Using X-ray data and advanced computer simulation and visualization software, researchers at the University of Illinois have painstakingly modeled a critical part of a mechanism by which bacteria take up large molecules. Their findings provide a rare window on the complex interplay of proteins involved in the active transport of materials across cell membranes.
Their study, which includes a collaborator from the University of Virginia, appears online in the Biophysical Journal and was described in the May 25 edition of Science.
Transporting large molecules, such as vitamin B12, citric acid or other vital nutrients across the outer membranes of Gram-negative bacteria is not a simple task.
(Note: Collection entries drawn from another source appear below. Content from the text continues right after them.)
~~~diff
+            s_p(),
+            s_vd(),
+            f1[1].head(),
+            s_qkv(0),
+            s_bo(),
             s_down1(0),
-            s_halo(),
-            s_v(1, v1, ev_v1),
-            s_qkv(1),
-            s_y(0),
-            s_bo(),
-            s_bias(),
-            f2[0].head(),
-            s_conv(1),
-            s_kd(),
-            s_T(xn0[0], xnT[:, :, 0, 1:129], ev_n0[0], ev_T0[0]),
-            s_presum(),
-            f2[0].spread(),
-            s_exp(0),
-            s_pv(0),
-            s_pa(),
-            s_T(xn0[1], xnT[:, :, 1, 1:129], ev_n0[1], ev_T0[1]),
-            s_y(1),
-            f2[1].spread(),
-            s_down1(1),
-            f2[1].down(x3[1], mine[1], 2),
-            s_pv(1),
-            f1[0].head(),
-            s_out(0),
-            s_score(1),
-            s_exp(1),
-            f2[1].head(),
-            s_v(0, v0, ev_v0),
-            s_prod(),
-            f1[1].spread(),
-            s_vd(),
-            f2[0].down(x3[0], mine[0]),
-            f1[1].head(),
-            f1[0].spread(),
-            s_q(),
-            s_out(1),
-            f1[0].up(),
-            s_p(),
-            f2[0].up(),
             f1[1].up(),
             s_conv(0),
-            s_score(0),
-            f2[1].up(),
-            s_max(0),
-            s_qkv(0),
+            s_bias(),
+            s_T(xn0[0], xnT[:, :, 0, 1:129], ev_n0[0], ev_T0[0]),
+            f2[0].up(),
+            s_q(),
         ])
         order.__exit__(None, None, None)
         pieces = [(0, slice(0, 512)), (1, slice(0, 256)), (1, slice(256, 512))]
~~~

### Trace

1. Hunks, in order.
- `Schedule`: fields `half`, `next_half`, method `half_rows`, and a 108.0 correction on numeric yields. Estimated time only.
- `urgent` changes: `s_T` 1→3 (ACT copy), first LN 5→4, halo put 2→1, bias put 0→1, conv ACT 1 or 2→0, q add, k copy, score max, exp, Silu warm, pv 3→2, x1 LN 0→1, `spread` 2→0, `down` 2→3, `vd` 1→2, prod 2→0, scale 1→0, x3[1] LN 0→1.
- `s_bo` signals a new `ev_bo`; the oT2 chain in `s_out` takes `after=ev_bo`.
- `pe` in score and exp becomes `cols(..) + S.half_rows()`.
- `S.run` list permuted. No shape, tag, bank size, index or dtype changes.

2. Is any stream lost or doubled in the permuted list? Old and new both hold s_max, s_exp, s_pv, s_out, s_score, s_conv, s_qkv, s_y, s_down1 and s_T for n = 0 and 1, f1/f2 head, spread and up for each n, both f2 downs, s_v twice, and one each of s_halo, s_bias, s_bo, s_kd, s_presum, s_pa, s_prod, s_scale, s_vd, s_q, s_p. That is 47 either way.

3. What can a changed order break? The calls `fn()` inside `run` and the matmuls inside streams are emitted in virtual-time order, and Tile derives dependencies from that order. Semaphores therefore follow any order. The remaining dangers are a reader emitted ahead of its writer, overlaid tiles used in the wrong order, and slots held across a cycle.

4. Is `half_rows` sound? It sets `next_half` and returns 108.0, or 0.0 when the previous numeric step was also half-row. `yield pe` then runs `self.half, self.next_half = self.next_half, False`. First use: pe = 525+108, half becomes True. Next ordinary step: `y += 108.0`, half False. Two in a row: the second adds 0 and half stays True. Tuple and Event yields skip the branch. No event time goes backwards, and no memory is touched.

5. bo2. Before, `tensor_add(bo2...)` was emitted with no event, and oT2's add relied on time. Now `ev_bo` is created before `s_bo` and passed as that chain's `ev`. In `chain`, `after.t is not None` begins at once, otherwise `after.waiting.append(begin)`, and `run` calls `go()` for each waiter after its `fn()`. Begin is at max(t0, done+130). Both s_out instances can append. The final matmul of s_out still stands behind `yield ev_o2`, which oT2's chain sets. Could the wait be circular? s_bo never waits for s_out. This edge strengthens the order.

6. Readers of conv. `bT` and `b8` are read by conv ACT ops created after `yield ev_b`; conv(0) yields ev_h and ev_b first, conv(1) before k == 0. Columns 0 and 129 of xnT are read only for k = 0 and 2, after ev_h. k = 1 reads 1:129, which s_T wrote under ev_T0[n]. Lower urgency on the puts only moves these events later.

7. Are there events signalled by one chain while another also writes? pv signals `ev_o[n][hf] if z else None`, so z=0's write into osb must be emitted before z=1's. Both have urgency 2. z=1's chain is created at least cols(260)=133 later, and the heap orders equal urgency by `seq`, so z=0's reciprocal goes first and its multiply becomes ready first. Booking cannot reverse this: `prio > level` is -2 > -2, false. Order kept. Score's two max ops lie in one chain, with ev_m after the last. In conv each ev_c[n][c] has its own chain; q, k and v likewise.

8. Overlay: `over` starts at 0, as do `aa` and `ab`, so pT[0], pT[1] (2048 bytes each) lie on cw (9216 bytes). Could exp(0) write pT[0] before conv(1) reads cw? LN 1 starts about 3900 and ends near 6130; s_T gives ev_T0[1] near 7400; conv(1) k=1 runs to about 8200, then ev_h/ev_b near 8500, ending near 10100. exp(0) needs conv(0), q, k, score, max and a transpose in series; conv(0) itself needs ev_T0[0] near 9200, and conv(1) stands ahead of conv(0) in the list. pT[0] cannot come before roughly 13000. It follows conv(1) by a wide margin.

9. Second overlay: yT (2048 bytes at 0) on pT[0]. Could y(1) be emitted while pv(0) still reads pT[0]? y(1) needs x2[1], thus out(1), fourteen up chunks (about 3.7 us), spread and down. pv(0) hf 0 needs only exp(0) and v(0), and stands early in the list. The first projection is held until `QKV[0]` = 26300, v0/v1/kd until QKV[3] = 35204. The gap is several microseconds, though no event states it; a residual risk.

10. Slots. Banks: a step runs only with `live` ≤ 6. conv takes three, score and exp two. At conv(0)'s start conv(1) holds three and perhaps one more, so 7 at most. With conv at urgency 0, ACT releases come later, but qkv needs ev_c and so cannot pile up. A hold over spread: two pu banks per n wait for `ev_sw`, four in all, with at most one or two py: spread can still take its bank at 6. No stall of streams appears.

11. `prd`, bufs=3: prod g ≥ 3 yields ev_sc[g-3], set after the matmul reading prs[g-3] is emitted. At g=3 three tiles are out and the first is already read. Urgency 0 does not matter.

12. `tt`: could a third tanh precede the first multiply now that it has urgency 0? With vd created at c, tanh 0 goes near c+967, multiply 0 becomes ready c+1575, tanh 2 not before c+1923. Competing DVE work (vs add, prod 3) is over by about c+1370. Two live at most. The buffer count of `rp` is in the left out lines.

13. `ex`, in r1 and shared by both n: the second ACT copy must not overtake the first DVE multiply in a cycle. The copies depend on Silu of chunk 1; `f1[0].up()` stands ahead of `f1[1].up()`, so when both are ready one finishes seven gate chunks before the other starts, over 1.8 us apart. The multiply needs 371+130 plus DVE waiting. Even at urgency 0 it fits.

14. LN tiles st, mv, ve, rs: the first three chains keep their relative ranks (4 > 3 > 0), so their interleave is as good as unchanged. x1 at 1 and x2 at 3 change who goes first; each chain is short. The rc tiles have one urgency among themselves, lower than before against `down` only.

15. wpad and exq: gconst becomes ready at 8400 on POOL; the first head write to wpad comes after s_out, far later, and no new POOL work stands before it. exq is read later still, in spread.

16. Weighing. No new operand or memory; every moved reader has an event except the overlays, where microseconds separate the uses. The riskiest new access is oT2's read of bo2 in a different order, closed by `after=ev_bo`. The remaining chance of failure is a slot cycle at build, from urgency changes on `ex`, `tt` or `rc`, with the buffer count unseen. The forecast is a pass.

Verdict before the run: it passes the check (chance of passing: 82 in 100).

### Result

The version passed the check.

The cells must be selective in what substances they take up, and the outer membrane contains no energy-generating machinery to power the job of hauling large molecules inside.
The new study examined an outer membrane transport system that depends on an energy-generating inner membrane protein, TonB. This TonB-dependent transporter (TBDT) contains a beta-barrel domain: a series of parallel sheets that form a tunnel through which large molecules can pass. Another region of the protein, the luminal domain, clogs this barrel until the cell is ready to allow large molecules to pass through.
Crystallographic studies had shown that TonB binds to one end of the luminal domain. Researchers had hypothesized that TonB somehow draws the luminal domain out of the barrel or changes its conformation to make way for the large molecules.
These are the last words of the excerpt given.